(Dataset entries)

--- --- ---

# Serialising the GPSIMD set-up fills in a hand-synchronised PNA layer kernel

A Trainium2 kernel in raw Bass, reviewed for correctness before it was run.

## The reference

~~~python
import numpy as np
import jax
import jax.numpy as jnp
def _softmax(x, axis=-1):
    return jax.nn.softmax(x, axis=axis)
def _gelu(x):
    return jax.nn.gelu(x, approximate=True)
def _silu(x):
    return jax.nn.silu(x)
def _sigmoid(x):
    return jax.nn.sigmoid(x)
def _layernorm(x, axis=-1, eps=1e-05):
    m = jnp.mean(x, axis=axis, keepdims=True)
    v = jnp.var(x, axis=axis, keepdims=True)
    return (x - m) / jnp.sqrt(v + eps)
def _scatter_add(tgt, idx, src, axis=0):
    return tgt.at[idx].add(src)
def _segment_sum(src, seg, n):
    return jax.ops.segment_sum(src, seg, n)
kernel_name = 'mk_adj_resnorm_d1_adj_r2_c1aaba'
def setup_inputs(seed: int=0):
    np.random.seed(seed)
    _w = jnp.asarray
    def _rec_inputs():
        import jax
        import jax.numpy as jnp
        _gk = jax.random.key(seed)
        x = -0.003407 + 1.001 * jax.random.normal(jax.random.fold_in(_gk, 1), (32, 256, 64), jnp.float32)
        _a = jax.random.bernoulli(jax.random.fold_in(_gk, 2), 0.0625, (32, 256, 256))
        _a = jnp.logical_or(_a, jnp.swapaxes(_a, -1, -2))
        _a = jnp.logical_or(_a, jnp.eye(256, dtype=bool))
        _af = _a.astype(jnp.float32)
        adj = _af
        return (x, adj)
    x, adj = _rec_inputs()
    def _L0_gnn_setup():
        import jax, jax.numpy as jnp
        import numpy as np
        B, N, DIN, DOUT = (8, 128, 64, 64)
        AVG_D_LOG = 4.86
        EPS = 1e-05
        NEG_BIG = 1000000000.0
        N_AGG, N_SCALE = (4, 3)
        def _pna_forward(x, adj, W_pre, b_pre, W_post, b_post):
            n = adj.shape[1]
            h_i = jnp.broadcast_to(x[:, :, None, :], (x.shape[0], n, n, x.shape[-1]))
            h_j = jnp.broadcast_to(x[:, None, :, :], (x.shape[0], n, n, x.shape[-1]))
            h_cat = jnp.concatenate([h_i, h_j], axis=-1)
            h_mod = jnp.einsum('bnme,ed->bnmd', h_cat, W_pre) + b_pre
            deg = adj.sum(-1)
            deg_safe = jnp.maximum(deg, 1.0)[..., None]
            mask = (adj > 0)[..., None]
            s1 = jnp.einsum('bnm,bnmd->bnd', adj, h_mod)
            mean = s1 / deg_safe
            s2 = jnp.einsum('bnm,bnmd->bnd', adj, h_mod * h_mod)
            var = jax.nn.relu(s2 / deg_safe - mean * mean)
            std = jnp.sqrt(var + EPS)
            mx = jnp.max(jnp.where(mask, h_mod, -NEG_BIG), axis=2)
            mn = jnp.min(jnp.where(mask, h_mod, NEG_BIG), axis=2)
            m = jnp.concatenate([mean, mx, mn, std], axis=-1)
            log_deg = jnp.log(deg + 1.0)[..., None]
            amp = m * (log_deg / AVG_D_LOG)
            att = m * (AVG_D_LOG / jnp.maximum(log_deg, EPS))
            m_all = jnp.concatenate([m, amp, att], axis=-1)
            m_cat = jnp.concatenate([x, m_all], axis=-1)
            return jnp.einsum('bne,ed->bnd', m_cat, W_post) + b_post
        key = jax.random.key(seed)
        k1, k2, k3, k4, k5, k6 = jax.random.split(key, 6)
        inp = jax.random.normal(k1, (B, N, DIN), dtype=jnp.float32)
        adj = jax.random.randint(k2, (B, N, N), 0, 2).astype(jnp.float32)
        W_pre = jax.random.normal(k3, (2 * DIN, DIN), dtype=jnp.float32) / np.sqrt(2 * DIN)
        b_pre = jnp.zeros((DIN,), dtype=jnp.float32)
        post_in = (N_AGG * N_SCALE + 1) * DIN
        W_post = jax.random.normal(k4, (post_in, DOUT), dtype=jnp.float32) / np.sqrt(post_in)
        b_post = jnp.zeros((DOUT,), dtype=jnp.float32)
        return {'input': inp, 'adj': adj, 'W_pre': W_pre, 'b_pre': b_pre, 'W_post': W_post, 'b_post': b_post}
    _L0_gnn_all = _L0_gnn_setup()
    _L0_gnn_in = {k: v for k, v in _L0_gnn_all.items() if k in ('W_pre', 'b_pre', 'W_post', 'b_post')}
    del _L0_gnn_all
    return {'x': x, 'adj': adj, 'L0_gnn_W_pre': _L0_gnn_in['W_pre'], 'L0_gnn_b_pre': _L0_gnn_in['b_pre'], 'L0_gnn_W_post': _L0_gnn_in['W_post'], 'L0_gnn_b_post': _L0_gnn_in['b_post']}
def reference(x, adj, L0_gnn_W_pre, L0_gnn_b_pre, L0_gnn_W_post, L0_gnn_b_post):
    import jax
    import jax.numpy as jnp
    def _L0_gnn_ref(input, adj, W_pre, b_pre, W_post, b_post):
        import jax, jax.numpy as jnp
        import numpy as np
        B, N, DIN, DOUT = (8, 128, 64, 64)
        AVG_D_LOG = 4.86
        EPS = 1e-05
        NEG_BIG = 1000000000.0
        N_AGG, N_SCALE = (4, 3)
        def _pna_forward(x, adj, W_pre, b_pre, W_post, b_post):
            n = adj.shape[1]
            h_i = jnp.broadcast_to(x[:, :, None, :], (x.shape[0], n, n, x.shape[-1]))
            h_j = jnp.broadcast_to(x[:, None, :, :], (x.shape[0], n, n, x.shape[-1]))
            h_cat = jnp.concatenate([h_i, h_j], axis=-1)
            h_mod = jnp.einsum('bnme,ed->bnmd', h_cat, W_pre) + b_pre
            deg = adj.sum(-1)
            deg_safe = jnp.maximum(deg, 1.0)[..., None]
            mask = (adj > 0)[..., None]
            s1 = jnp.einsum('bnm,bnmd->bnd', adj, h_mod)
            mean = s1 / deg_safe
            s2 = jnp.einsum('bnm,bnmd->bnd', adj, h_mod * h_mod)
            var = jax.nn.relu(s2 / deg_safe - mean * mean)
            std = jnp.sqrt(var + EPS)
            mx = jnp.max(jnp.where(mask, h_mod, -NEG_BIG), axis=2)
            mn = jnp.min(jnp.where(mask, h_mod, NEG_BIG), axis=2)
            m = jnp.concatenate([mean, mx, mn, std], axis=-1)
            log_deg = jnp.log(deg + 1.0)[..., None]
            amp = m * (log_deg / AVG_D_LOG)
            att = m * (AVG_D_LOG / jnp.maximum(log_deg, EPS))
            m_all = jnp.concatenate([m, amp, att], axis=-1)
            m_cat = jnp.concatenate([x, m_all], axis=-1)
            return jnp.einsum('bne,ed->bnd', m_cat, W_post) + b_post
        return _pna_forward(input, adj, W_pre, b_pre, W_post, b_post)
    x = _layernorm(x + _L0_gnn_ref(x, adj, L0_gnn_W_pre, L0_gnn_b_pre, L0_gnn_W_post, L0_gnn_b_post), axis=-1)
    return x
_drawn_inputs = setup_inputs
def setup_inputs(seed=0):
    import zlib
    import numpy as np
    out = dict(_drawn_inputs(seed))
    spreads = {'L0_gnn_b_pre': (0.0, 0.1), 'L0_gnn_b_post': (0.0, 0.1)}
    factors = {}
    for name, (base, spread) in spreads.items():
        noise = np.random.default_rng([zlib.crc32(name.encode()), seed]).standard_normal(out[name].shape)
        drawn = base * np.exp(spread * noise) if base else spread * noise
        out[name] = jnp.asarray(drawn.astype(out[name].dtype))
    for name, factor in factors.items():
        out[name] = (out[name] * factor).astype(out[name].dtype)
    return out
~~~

--- --- ---

- **Exercise requirements**:
Look through the entries and copy every line in which the string "items" appears.

- **Reply**:
    _L0_gnn_in = {k: v for k, v in _L0_gnn_all.items() if k in ('W_pre', 'b_pre', 'W_post', 'b_post')}
    for name, (base, spread) in spreads.items():
    for name, factor in factors.items():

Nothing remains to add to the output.